[Illustration: A ROMAN FREIGHT SHIP The ship lies beside the wharf at Ostia. In the after-part of the vessel is a cabin with two windows. Notice the figure of Victory on the top of the single mast and the decoration of the mainsail with the wolf and twins. The ship is steered by a pair of huge paddles.]

LOCAL TRADING AT ROME

The importation and disposal of foreign goods at Rome furnished employment for many thousands of traders. There were great wholesale merchants whose warehouses stored grain and all kinds of merchandise. There were also many retail shopkeepers. They might be sometimes the slaves or freedmen of a wealthy noble who preferred to keep in the background. Sometimes they were men of free birth. The feeling that petty trade was unworthy of a citizen, though strong in republican days, tended to disappear under the empire.

FREE LABORERS AT ROME

The slaves at Rome, like those at Athens, [25] carried on many industrial tasks. We must not imagine, however, that all the manual labor of the city was performed by bondmen. The number of slaves even tended to decline, when there were no more border wars to yield captives for the slave markets. The growing custom of emancipation worked in the same direction. We find in this period a large body of free laborers, not only in the capital city, but in all parts of the empire.

THE GUILDS

The workmen engaged in a particular calling frequently formed clubs, or guilds. [26] There were guilds of weavers, shoe-makers, jewelers, painters, musicians, and even of gladiators. These associations were not organized for the purpose of securing higher wages and shorter hours by strikes or threat of strikes. They seem to have existed chiefly for social and religious purposes. Each guild had its clubhouse for official meetings and banquets. Each guild had its special deity, such as Vesta, the fire goddess, for bakers, and Bacchus, the wine god, for innkeepers. Every year the guildsmen held a festival, in honor of their patron, and marched through the streets with banners and the emblems of their trade. Nearly all the guilds had as one main object the provision of a proper funeral and tomb for deceased members. The humble laborer found some consolation in the thought that he belonged to a club of friends and fellow workers, who after death would give him decent burial and keep his memory green.

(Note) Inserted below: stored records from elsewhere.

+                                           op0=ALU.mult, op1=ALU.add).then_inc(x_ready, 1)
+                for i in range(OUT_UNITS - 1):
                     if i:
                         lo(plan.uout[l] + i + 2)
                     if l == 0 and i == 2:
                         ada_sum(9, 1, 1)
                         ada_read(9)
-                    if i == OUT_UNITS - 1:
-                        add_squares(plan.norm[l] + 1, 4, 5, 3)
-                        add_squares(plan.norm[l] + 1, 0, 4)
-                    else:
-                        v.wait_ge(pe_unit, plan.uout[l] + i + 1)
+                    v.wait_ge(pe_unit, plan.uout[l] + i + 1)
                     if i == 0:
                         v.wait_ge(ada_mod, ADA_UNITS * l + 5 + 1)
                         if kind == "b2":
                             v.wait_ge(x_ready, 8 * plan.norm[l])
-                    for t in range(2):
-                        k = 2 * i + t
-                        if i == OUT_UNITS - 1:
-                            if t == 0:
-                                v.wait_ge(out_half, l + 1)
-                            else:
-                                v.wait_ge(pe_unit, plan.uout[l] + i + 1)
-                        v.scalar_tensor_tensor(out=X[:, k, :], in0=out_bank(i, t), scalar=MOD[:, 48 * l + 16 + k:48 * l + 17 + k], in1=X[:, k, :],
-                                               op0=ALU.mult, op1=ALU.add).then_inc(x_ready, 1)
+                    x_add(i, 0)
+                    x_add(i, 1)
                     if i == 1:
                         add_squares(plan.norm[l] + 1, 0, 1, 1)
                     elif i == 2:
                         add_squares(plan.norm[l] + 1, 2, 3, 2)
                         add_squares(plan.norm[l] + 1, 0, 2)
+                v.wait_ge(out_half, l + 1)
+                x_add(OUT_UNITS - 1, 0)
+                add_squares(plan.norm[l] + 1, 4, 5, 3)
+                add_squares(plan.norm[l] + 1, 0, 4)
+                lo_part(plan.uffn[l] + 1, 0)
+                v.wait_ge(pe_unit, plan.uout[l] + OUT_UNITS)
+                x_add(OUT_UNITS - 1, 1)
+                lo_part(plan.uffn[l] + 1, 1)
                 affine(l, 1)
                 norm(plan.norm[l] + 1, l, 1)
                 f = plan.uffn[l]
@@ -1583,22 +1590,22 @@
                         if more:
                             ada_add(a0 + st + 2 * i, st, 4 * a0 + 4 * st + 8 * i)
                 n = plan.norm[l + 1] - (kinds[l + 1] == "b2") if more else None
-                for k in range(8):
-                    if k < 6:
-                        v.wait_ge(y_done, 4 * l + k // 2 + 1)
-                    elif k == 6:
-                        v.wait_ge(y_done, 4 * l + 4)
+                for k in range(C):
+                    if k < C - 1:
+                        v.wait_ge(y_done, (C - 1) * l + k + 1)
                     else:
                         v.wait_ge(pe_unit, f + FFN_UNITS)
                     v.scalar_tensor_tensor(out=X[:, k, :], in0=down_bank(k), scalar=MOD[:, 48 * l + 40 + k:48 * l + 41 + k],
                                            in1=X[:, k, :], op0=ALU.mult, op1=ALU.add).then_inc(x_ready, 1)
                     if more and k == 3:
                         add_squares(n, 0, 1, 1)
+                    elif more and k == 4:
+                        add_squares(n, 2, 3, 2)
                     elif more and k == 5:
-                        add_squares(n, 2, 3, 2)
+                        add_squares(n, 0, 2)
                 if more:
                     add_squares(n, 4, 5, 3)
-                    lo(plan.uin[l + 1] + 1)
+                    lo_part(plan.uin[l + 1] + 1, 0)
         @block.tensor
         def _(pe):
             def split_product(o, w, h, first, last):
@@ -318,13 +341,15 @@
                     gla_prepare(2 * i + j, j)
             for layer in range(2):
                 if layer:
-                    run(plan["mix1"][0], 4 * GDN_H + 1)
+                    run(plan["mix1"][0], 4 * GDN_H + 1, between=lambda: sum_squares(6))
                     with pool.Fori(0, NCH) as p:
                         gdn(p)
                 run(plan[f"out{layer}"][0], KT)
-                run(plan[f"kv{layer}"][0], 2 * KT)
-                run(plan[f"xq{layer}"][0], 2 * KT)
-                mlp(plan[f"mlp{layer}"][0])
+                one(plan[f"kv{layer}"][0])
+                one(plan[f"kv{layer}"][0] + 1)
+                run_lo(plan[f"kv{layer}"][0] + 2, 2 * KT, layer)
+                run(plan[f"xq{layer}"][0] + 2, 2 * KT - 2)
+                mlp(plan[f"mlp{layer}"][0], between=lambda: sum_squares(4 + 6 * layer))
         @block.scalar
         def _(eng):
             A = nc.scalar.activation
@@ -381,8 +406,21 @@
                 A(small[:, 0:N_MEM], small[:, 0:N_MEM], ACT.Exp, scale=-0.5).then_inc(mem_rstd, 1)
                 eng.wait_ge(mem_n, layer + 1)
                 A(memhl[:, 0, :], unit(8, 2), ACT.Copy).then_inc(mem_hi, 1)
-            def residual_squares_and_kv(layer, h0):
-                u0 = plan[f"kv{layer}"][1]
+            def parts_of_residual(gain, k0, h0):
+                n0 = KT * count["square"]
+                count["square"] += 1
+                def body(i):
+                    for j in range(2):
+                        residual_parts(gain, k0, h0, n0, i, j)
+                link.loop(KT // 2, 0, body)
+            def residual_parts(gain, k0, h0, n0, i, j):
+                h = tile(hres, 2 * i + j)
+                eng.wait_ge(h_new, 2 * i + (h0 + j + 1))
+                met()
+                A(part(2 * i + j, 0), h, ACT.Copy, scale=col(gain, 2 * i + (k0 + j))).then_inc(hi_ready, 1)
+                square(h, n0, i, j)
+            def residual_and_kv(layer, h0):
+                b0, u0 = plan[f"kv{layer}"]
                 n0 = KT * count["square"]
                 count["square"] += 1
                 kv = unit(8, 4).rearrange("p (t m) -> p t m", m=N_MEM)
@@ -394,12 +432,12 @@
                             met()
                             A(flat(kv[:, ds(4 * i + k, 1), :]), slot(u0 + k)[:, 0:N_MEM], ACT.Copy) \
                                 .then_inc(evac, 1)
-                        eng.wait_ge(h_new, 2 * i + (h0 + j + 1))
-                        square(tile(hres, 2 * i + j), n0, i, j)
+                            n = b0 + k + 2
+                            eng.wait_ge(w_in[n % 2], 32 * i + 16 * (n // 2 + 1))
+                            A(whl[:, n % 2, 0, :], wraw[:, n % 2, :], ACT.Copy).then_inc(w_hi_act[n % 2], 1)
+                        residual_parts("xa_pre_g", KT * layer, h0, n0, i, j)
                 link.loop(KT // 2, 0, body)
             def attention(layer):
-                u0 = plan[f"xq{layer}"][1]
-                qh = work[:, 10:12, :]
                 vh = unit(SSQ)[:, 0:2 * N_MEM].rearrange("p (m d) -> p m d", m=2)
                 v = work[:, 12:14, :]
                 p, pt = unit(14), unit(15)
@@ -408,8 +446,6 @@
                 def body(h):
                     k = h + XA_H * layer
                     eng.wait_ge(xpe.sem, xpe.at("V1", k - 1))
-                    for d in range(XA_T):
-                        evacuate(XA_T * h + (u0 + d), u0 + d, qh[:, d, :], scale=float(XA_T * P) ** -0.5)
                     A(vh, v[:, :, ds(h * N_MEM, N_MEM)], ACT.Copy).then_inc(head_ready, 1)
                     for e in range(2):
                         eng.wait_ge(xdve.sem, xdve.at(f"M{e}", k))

LIFE OF THE WORKING CLASSES

Free workingmen throughout the Roman world appear to have led reasonably happy lives. They were not driven or enslaved by their employers or forced to labor for long hours in grimy, unwholesome factories. Slums existed, but no sweatshops. If wages were low, so also was the cost of living. Wine, oil, and wheat flour were cheap. The mild climate made heavy clothing unnecessary and permitted an outdoor life. The public baths— great clubhouses—stood open to every one who could pay a trifling fee. [27] Numerous holidays, celebrated with games and shows, brightened existence. On the whole we may conclude that working people at Rome and in the provinces enjoyed greater comfort during this period than had ever been their lot in previous ages.